(Beginning of GIVEN INFORMATION)

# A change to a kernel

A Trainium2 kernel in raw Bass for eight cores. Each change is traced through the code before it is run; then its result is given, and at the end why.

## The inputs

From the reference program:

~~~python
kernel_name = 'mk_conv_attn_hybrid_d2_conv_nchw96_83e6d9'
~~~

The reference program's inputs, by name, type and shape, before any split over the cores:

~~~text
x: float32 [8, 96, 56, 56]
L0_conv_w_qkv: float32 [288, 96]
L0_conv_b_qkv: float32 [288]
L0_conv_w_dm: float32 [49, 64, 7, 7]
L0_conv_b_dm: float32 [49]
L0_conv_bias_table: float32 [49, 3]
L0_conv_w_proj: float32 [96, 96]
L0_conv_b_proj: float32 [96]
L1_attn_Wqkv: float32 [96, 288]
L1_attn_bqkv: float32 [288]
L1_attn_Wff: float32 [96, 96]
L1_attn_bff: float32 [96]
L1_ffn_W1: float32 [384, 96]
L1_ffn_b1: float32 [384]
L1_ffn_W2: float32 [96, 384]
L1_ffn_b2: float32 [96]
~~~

(End of GIVEN INFORMATION)

- **PROMPT**:
Across the data, find each line that has "reference" in it and copy that line.

- **YOUR SOLUTION**:
From the reference program:
The reference program's inputs, by name, type and shape, before any split over the cores:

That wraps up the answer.